Jon Udel digs into information mapping

Jon Udell digs into information mapping, which includes a discussion and pointer to Samuel Wan's fisheye menu. Jon's entry has other pointers that will keep you occupied for a little while.



January 14, 2003

Peel exposes layered storytelling

Design Interact examines the Seattle design firm Peel and their layered storytelling approach to information structures. Layered storytelling is explained:

Layered storytelling means that a site opens much like a film, with a splash of music, photography and animation, but not a lot of information. If you stay on the top level of the site, your experience is similar to watching a documentary on television. But if you click on any topic, you dive down into a more book-like experience, with long texts and additional background information. The idea is that a visitor skims along the surface until he or she finds something interesting and then digs in to read more.
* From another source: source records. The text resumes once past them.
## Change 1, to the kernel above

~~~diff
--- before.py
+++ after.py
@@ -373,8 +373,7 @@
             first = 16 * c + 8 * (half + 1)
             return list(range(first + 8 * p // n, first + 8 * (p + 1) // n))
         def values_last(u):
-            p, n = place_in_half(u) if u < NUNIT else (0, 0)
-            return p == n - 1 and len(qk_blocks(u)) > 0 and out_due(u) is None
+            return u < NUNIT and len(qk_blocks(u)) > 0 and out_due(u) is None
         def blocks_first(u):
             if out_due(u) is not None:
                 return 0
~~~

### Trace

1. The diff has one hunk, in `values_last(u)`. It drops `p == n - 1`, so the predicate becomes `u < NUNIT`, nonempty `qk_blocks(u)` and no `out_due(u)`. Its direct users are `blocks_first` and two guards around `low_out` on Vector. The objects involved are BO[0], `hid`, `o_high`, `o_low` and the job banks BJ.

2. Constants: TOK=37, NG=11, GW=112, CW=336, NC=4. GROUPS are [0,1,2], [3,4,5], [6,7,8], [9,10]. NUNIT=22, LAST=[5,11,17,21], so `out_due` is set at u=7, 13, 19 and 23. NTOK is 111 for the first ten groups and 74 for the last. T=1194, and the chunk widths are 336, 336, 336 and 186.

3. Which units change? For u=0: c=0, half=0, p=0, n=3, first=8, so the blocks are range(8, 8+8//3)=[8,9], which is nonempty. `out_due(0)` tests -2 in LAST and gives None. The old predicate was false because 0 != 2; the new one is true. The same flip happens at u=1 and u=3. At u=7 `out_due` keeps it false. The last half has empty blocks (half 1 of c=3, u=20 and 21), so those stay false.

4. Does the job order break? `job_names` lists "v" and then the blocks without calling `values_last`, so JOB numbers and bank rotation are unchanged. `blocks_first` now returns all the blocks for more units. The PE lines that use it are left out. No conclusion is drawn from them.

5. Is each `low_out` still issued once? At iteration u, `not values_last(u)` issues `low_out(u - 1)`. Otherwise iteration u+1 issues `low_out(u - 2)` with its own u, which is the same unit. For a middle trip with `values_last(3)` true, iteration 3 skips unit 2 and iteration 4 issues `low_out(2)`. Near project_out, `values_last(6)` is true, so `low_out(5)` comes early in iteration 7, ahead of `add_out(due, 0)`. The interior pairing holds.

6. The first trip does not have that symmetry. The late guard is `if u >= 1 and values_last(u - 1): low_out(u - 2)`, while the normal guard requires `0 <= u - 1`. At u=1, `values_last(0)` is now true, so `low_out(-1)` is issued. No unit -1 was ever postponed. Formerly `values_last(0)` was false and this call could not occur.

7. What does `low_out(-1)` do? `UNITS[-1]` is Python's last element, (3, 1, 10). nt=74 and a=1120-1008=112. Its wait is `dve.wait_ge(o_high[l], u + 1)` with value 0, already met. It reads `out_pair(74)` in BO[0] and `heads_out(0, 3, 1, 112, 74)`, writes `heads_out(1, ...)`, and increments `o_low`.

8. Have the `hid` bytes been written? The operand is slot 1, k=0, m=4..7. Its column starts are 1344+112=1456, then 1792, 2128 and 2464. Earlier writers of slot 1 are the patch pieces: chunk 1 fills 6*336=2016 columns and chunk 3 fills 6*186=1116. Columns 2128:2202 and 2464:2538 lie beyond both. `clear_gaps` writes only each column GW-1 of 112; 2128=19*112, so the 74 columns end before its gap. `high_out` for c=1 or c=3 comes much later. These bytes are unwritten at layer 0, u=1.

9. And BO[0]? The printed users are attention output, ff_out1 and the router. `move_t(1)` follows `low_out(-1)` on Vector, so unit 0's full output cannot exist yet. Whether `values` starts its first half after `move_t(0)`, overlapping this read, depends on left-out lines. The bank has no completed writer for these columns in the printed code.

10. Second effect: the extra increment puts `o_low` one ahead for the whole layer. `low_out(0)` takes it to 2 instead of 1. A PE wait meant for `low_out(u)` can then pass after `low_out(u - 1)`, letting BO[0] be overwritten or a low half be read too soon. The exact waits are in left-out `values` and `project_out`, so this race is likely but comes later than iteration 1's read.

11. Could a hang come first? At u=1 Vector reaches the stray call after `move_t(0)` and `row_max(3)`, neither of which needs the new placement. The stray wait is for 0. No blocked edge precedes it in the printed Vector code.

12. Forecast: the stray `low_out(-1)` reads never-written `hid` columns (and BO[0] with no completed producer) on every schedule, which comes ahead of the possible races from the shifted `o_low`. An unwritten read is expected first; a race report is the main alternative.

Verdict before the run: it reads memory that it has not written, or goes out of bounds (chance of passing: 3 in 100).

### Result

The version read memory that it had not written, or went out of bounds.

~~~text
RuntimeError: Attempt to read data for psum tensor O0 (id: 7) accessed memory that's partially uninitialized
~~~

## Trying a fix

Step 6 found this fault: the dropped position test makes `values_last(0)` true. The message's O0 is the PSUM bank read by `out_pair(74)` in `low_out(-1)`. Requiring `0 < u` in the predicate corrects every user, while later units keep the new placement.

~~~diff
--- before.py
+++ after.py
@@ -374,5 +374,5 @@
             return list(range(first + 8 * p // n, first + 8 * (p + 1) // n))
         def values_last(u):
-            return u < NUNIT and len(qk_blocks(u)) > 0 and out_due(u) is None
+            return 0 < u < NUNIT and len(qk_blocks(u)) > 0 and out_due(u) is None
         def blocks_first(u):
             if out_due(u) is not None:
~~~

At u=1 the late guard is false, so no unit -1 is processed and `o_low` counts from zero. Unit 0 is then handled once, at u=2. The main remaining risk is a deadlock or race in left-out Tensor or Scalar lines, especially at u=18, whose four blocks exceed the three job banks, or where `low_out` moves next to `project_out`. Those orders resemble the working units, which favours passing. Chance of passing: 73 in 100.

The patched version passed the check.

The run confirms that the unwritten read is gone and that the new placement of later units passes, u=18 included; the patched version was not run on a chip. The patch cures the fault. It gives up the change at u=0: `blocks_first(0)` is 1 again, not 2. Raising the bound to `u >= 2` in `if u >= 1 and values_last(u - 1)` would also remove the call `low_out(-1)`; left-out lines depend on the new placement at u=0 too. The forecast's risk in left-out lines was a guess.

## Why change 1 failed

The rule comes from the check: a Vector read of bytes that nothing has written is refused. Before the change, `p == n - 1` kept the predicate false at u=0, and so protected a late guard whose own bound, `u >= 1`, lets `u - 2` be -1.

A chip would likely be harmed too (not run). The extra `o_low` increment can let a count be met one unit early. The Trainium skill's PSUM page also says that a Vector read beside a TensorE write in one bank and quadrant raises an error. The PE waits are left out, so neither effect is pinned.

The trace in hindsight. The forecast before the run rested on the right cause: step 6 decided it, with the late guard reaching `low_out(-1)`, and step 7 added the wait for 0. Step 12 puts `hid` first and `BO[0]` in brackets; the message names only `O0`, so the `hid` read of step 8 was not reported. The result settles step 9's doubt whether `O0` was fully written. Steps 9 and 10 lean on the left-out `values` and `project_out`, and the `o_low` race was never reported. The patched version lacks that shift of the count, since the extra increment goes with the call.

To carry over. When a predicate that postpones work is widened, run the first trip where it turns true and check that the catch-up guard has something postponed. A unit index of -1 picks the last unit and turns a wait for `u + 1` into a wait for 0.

This appoach provides the ability to have a one way interaction with the site as it entertains and informs, but when the user is attracted to a topic, idea, or visual cue they can interact and find out more. I have enjoyed the layered storytelling approach when I have encountered it. It does seem like it would have the same repeat user problems that other multi-media interfaces encounter, in that having to wait for load times before interacting or navigating is usually problematic. Providing an option to use the layered storytelling or providing it the first time by default (but if a user is like me and works with three or four browsers open or working from many computers, setting a cookie to track repeat use will not solve the issue).

This too is worth coming back to as it provides intamacy with the user and a topic. This can help break down some of the dry appearance of some dull topics that are difficult to unwrap, like sciences, urban planning, the history of duct tape, etc.